Так Борисоглебский бродил по Москве и ее окрестностям, пропитываясь пылью и осенними настроениями.
Стояли осенние деньки.
II
Каждое утро в ящике, прибитом к дверям Борисоглебского, оказывался газетный лист, приносимый таинственным неизвестным. То же было и сегодня, и вот Борисоглебский держал пред собою испечатанный лист и читал…
На первой странице вдова коммерции советника приглашала родных и знакомых на панихиду. Потом какое-то общество предлагало страхование «от огня, жизни и от несчастных случаев». Потом возвещалось, что в такой-то день там-то госпожа Вяльцева прочтет лекцию «О достоинстве женщины». Потом объявлялось о цыганском концерте с участием госпожи Лухмановой. Потом навязывались папиросы «Мускат», рядом с двумя зубными врачами и двумя специалистами по венерическим болезням. Потом шло рассуждение о сберегательных кассах. Потом были телеграммы с подзаголовком. Потом были телеграммы без подзаголовка. Потом…
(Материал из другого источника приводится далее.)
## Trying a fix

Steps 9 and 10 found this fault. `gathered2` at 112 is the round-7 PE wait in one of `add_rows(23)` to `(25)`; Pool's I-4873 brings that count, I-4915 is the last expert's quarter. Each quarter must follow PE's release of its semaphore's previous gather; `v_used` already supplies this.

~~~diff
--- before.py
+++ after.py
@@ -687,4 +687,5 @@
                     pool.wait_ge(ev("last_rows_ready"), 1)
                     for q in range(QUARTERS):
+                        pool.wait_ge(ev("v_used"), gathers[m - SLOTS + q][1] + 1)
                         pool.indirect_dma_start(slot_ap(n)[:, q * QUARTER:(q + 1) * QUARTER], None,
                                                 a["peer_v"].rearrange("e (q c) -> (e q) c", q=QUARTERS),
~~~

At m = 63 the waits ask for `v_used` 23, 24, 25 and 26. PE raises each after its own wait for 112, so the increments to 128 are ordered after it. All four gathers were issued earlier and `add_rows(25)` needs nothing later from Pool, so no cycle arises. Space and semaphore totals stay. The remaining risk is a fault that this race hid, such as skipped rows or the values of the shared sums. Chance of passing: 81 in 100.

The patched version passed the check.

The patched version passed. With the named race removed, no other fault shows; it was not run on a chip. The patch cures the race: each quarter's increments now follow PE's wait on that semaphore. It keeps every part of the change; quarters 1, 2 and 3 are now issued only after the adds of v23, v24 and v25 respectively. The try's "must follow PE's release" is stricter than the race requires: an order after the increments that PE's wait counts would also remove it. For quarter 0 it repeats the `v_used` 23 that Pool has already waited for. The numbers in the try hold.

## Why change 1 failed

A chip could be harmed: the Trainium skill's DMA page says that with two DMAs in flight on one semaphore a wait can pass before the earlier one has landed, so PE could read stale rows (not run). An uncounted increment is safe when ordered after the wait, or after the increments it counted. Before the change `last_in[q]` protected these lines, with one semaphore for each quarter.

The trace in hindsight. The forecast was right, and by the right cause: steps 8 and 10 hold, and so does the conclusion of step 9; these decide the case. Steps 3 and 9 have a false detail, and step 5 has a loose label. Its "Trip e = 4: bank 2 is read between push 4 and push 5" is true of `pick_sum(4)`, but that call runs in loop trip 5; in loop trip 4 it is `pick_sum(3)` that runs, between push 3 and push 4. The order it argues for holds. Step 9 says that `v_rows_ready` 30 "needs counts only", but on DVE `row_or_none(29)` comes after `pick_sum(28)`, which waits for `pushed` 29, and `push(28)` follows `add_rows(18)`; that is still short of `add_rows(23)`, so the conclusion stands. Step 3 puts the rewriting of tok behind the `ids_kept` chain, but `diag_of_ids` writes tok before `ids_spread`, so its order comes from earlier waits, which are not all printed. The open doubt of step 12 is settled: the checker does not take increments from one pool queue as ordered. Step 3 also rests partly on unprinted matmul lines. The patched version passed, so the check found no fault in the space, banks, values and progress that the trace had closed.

Но тут Борисоглебский отвел глаза… взглянул в окно… и испечатанная простыня, шурша, упала на пол. За окном листовое золото кусками падало с дерева; медленно вращаясь в дремлющем воздухе, достигало земли — и земля блестела под лучами солнца, соперничая с куполом Спасителя.
Было ли тут до тогдашней газетной жвачки и обыденщины? Борисоглебский оставил зубных врачей лежать на полу в обществе сберегательных касс и цыганских романсов; выбежал скорее на улицу; пошел бродить по Москве, проникаясь пылью и осенними настроениями. И это продолжалось целый день.